On days she is swamped, readers might see only one post – that day’s menu by 10 a.m. – but when she has more time she posts a photo, a story or a new product announcement.

 “The way we approach customer engagement isn’t a gimmick,” she says. “We use technology to connect with our customers and to have them connect with each other…  This connection with our customers also helps build trust and confirms our status as experts in food allergies and specialty food production.”

Pikanik has recently made the foray into the mobile world by launching an iPad app.
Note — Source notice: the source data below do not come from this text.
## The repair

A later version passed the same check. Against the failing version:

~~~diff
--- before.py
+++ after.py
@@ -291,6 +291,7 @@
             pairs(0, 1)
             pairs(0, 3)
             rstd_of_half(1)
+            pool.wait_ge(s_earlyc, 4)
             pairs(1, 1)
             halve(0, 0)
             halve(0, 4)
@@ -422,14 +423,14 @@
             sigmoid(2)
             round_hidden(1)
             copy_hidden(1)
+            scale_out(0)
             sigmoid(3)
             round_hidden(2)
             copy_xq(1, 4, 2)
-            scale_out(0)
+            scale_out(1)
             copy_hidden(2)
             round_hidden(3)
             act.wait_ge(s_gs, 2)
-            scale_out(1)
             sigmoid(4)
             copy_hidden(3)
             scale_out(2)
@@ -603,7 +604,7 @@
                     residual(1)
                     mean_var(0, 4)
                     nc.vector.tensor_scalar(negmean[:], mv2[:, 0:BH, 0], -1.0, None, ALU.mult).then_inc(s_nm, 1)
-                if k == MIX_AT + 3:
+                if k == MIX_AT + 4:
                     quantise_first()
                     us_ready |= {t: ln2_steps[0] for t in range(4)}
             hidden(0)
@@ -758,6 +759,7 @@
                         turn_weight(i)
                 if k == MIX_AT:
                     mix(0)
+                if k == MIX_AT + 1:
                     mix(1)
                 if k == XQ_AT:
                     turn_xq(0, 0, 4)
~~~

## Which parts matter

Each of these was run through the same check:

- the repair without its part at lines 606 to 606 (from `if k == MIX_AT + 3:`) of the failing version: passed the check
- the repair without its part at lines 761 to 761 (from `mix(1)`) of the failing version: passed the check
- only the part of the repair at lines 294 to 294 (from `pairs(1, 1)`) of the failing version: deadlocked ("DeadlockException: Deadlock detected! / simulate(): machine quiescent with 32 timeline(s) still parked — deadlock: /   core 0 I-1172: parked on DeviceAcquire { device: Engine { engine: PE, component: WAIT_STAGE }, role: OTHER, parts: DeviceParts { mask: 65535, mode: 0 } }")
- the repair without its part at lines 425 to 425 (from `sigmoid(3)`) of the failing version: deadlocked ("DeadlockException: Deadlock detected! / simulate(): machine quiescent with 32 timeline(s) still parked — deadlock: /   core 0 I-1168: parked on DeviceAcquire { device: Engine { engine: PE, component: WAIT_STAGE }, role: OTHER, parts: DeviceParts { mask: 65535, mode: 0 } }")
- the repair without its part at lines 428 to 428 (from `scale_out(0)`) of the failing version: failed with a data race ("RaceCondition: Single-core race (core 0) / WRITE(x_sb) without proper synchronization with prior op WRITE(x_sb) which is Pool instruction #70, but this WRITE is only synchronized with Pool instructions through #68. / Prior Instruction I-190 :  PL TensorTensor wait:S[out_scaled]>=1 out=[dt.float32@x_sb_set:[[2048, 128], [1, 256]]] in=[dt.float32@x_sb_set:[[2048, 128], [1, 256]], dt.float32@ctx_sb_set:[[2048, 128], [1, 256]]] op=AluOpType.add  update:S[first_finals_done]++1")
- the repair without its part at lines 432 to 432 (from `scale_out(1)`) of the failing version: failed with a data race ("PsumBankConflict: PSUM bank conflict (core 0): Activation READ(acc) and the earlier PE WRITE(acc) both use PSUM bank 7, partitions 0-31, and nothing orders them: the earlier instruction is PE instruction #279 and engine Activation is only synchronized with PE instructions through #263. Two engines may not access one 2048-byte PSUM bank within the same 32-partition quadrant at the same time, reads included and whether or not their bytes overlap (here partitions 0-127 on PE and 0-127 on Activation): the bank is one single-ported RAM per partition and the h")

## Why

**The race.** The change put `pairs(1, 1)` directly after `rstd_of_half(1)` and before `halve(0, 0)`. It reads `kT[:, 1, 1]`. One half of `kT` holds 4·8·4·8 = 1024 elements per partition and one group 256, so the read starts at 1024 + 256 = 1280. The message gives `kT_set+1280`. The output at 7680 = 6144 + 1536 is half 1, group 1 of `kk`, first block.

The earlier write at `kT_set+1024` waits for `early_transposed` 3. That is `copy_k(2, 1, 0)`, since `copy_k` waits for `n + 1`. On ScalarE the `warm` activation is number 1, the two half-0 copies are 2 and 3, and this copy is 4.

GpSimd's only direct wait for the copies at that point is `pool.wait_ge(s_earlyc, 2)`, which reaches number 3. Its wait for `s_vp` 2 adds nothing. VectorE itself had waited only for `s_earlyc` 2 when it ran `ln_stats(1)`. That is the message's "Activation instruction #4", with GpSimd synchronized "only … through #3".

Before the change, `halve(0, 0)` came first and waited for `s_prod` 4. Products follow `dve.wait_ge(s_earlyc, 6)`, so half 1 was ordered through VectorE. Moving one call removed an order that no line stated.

“It provides our lunch menu, daily highlights, a link to the full list of baked items, customer testimonials, store hours, map, directions, one-touch phoning,” Schultz says. “The next version will include push notification of special deals, coupons and announcements. A future version will provide ordering and payment options directly on the phone, plus a push notification when the order is ready.”

Multi-allergy hurdles
The business’s biggest hurdle, says Schultz, is finding suitable ingredients from options that are limited and expensive because she cannot buy them in bulk.

“When you start going multi-allergy, your options for ingredients get more and more narrow and more and more expensive,” she says. “There’s one kind of margarine, and it doesn’t come bulk. There’s one kind of chocolate, and it doesn’t come bulk.”

She finds she has to be very careful where she buys ingredients because lots of bulk distributors handle nuts. 

These limitations make you creative, she says. You have to learn to think outside of the box.

“I love that I am constantly discovering something new that surprises me.”

“I have a lot of conversations with our bakers that start this way: ‘I’ve had a crazy idea . . . ’ It happens all the time. Then we sit down and we think about, how would we actually go about that? Ninety per cent of the time the ‘crazy idea’ works really well the first time we do it.

“Once you’ve done this for a while, you start to know intuitively what’s going to work.”

Winner of 2013 Surrey Now People’s Choice Best Gluten Free award, Pikanik is the only bakery Schultz knows of that covers this niche in her market. The bakery was just named Best Bakery 2013 South Surrey/White Rock in the Surrey Now, an accolade Schultz is particularly proud of because it recognizes Pikanik’s strengths among a wider field of competitors.

Next up are three product launches. In addition to her all-purpose flour, this winter Schultz will launch a pancake mix, soon to be followed by scone and vanilla cake mixes in early spring. With these products she’s hoping to inspire home bakers and to make the shop’s baking more affordable.
But the real satisfaction, she says, comes from lifting limitations and from seeing kids walk into the bakery and being able to choose any treat they like.

“Parents say, ‘You can have as many things as you want because this is the first time in your 10 years that you’ve been able to do this.’

“A 10-year-old kid who’s never been to a bakery because of a severe nut allergy and now gets to choose something. That’s big.”